Real Estate General Authority

Agency overview
- Formed: 2017
- Jurisdiction: Saudi Arabia
- Headquarters: Riyadh, Saudi Arabia
- Agency executive: Engineer Abdullah bin Saud Al-Hammad, CEO of the Real Estate General Authority;
- Website: rega.gov.sa

= Real Estate General Authority =

The Real Estate General Authority (REGA; الهيئة العامة للعقار) is a Saudi government agency that was established in 2017 to regulate rules, stimulate investment and provide consumer protection in the real estate industry in Saudi Arabia. Its mission is to enhance sector efficiency and encourage investment in alignment with economic and social development goals. REGA holds the inherent jurisdiction to execute real estate registration in the Kingdom, license real estate activities, oversee operations, and establish standards and regulations.
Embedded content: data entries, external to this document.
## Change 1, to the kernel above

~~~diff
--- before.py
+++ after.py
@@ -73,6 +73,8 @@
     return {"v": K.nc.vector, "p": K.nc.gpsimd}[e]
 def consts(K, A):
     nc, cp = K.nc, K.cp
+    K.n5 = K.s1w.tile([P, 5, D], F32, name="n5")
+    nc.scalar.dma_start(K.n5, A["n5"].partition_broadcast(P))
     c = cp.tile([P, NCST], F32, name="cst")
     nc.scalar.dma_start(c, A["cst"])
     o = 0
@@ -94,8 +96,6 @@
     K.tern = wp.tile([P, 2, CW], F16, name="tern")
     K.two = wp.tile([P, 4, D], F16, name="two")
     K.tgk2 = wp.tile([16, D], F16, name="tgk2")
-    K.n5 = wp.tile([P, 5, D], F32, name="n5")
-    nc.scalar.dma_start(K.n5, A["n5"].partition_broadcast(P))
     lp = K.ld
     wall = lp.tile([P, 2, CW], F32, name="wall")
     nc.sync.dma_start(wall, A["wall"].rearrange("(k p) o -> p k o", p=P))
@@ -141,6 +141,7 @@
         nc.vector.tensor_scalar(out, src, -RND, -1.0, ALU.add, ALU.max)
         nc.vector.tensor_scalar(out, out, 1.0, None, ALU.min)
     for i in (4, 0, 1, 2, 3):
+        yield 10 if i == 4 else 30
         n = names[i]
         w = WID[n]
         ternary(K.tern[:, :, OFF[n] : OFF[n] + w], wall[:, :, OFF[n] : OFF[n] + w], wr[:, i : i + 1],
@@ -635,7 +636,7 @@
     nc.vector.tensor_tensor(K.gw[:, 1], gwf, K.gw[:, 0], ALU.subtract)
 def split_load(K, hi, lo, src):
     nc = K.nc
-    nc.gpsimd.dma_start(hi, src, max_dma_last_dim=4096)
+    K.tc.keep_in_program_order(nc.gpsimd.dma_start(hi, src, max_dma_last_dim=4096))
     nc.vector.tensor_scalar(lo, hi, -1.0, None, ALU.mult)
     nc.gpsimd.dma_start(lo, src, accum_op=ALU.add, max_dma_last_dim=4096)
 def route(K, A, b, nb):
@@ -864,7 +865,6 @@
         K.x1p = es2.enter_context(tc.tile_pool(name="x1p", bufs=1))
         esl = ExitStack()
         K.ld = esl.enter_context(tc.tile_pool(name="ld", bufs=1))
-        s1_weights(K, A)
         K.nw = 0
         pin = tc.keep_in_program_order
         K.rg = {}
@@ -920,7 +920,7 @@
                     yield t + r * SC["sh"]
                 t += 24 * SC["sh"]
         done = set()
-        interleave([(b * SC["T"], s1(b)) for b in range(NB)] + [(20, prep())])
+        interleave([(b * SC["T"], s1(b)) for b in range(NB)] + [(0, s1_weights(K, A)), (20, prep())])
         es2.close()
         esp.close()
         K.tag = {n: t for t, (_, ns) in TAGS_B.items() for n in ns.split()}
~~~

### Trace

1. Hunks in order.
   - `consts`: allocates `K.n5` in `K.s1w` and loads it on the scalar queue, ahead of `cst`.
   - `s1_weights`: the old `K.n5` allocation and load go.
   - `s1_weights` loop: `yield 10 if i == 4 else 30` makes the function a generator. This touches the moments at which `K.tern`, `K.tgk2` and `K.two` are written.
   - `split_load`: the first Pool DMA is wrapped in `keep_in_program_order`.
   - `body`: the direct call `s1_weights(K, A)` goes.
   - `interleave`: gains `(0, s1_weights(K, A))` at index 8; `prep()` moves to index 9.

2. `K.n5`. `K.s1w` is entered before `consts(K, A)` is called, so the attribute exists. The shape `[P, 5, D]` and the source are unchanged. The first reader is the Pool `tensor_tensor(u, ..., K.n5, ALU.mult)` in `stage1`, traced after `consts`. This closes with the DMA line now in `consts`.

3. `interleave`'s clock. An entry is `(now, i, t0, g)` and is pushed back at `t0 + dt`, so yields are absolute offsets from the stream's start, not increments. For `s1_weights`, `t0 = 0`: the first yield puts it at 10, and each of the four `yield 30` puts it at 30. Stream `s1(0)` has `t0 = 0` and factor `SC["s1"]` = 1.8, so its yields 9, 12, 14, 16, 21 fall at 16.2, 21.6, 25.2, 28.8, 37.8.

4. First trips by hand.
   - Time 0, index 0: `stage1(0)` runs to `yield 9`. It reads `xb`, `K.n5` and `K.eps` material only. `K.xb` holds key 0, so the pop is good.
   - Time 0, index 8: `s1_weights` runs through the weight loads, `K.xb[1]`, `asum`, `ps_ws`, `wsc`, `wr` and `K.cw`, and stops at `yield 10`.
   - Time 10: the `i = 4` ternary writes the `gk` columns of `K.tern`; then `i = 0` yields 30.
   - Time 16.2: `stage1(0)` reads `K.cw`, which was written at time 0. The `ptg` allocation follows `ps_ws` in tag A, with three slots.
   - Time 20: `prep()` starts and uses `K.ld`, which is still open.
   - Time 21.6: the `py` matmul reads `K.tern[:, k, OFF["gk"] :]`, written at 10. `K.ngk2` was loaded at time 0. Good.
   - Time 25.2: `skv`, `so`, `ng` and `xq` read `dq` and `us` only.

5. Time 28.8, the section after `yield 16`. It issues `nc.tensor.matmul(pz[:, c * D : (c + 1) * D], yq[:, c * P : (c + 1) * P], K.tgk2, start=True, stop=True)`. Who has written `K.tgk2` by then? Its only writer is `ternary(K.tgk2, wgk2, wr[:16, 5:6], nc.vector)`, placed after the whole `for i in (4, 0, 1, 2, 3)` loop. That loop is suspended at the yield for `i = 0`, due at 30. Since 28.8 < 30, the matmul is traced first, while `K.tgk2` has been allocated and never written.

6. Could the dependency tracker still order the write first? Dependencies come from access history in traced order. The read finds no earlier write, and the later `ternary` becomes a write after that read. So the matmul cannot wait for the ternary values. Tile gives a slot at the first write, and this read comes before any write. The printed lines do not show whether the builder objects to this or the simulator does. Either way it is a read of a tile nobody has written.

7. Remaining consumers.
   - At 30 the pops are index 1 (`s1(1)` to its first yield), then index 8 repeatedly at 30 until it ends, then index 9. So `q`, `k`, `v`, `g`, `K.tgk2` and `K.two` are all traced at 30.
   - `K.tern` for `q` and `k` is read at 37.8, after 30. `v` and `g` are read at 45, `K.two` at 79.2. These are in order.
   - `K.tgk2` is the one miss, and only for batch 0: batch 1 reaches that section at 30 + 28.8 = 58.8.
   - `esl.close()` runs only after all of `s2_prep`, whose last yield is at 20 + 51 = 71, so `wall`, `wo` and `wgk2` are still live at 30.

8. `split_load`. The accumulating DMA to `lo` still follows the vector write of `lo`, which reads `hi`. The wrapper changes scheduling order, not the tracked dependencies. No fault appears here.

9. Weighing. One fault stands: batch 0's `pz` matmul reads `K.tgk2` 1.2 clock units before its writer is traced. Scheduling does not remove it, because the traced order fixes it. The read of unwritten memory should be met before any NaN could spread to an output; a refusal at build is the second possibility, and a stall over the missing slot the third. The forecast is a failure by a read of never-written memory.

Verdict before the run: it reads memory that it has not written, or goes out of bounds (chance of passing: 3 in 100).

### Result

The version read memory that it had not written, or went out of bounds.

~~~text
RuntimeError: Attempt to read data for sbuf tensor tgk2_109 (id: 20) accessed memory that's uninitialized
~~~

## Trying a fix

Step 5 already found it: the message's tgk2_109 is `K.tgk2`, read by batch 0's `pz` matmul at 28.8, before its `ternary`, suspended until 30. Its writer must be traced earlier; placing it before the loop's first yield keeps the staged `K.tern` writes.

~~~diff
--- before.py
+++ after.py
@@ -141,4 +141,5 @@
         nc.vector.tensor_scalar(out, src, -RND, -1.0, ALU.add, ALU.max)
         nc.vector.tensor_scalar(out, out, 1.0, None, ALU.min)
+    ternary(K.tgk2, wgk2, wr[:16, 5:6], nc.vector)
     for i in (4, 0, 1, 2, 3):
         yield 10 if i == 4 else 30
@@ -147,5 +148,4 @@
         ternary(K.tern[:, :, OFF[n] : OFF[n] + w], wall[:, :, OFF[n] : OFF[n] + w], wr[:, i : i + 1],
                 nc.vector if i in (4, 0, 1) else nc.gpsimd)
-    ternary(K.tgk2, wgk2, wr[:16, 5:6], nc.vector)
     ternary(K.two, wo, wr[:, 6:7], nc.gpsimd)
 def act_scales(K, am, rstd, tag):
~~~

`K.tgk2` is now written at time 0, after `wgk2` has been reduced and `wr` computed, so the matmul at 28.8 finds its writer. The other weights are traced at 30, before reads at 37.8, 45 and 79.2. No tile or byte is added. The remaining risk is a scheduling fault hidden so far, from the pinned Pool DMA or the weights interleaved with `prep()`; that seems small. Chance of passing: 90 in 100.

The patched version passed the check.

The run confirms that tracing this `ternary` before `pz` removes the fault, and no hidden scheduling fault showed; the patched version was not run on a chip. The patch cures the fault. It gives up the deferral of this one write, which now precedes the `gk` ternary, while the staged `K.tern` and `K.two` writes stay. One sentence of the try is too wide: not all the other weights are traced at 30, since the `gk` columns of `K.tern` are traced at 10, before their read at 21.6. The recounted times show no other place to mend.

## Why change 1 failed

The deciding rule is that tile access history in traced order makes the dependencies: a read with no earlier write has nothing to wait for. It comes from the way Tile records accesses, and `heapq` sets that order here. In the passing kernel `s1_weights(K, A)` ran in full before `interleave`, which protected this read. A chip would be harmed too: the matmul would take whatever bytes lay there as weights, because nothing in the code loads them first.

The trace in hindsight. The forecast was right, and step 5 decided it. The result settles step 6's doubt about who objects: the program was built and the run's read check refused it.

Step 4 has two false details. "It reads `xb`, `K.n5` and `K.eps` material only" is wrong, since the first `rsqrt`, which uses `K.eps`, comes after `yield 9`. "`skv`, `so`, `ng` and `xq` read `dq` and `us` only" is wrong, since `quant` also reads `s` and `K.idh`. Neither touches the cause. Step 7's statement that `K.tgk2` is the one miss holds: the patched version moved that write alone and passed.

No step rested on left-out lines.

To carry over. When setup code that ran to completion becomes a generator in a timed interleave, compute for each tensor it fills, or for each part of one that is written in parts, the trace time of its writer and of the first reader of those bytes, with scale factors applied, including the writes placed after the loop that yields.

These efforts aim to safeguard rights and strengthen the reliability of the Saudi real estate market.

In line with its mandates, REGA plays a pivotal role in Saudi Vision 2030 by optimizing the sector's performance, increasing its contribution to social and economic development, and supporting the Kingdom's GDP. Within this framework, the Comprehensive Strategy for the Real Estate Sector was approved by Council of Ministers Resolution No. (252) on 23/04/1442 AH. The strategy is built upon four main pillars: Sector Governance, Market Efficiency, Stakeholder Service and Sector Sustainability.

== Strategic Mandates and Functions of REGA ==

- Supervising and monitoring real estate registration, ensuring data accuracy, and verifying associated rights and obligations.
- Proposing laws and legislation, establishing standards and controls, and licensing and supervising real estate activities and practitioners.
- Activating inspection and oversight mechanisms to enhance regulatory compliance, improving service quality, and monitoring sector indicators to ensure market stability and balance.
- Enhancing the competitive environment and encouraging investment in real estate activities through infrastructure and support services.
- Providing training and qualification programs to elevate the efficiency of practitioners within real estate activities.
- Contributing to the support of innovation and digital transformation within the real estate sector.
- Conducting research, studies, and statistics related to real estate activities.
- Promoting awareness of regulations and organizing conferences and exhibitions to enhance real estate knowledge.

== Structure ==
The authority is headquartered in Riyadh, the Saudi capital city and it is financially and administratively independent. The authority is administrated by a board of directors chaired by the Minister of Housing.